Я не обращаю внимания на течение времени, работаю, и вот — все готово. Я стучу в дверь кабинета и передаю свое решение Старушке. Она улыбается, благодарит меня и закрывает дверь. Не знаю, что еще делать, поэтому просто жду.
Я слышу, как они ругаются. По большей части речь идет обо мне, хотя иногда они переходят и на более общие темы, вроде того, стала ли школа раем для имбецилов или просто посредственностей, есть ли смысл в школах, если они такое дурное дерьмо впаривают детям, и соберется ли Старушка оторвать директору пустую голову, чтобы ею подтереться, или она просто пойдет и спасет «этого несчастного, темного Рамануджана» и «никогда больше не омрачит порога этого скудоумного образовательного притона».
— Он недисциплинированный.
— Конечно, недисциплинированный, если вы пытаетесь заставить его ползти вместе с остальными! Ты и спринтеров заставлял бы идти прогулочным шагом стометровку? А учеников, которые понимают толк в литературе, принуждал бы читать букварики вместе с теми, кому каждое предложение — смертная мука? Нет? Почему? А? Потому что он странными словами называет то, чего ты не понимаешь? Я то же самое делаю, недоумок. Гений ли он, увидим, но он точно непростой. Не пытайся подобрать слово, мне все равно, как ты это назовешь. Но, увидев его в деле, ты должен был это заметить или хотя бы предположить.
— Почему это?
— Потому что, — говорит она, и гневный рокот в голосе сменяется чем-то вроде усталости или холодной ярости, — ты себя называешь учителем.
Между ними возникает напряженная пауза.
— Ладно. Исключайте. Мы его примем.
— Вы примете? Кто это «вы»?
— Университет.
Так и было. Чистая правда.
Хватит с меня акул и секса на выживание, я поеду домой. Здравый смысл живет в Глифаде, а Глифада находится в Афинах, хотя по духу вовсе не Афины.

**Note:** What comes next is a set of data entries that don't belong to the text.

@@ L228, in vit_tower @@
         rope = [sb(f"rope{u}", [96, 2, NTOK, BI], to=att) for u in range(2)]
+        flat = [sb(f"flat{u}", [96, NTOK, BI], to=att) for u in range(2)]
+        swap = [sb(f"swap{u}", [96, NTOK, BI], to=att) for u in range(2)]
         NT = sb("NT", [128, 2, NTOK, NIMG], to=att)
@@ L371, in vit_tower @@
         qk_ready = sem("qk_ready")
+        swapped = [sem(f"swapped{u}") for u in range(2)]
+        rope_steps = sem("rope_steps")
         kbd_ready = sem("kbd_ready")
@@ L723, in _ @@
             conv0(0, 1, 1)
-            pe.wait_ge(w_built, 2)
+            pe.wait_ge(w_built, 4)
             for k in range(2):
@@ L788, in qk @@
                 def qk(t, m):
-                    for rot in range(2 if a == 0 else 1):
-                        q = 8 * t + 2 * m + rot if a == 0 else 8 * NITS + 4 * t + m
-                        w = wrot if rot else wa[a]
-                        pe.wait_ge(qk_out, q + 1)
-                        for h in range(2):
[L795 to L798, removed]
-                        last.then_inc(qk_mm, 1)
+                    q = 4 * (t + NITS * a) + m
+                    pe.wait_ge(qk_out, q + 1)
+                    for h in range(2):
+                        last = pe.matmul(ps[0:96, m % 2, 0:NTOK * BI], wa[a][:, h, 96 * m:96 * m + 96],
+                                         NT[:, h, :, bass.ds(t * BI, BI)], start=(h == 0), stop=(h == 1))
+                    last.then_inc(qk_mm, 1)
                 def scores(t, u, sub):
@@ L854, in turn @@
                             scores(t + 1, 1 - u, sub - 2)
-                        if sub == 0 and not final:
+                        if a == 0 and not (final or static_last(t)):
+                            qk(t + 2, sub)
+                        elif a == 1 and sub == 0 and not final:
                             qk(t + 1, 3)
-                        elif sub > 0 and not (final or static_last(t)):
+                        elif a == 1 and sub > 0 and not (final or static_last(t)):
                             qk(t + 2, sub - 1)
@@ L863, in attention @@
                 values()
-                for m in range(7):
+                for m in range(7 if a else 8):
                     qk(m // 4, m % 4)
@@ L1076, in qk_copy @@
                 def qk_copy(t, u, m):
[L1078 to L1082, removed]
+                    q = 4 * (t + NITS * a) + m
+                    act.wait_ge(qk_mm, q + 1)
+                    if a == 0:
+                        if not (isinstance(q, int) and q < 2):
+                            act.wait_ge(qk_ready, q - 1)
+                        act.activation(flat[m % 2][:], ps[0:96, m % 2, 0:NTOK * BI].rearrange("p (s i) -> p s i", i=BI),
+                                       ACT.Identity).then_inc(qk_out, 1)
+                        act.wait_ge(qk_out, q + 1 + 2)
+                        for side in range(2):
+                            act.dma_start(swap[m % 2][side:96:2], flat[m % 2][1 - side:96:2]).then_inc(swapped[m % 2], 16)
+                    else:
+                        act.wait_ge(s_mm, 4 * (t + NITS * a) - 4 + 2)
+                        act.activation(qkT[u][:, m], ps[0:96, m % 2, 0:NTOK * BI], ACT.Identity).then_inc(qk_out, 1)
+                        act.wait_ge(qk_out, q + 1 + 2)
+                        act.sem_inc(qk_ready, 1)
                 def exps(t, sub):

Перед тем как въехать, я разделил квартиру надвое и дверь между половинами всегда запирал. Приемная часть вполне соответствует общим ожиданиям: черные бархатные шторы, зеркальный бар, джакузи в центре одной из комнат, точно алтарь, в другой — утопленный в стене камин; толстые ковры и кожа; и настоящий зеркальный шар для дискотеки, потому что стыда у меня нет. И кровати, конечно, самых разных видов — излишества и декаданс, но ничего по-настоящему домашнего. Дверь во внутреннюю часть скрыта за тяжелым занавесом.
На моей личной половине все иначе: просто, чисто и желтовато-бело. Удобные диваны, купленные со скидкой на окружной; CD-плеер, который был старьем уже в 2000 году; посуда — разномастный дельфтский фаянс с трещинками; немного старых книг из университета. На завтрак у меня всегда есть хумус, тарамасалата и хлеб с кунжутом. Под кухонной стойкой — ящик белого итальянского вина с Помпейских холмов. У него вулканический привкус, и оно недорогое. Я покупаю полубутылки, чтобы пить в одиночестве и не напиваться. На все другие случаи у меня есть вода — «Бадуа», потому что холодная, она на вкус как обезболивающее, а иногда я делаю себе фруктовый фреш с имбирем.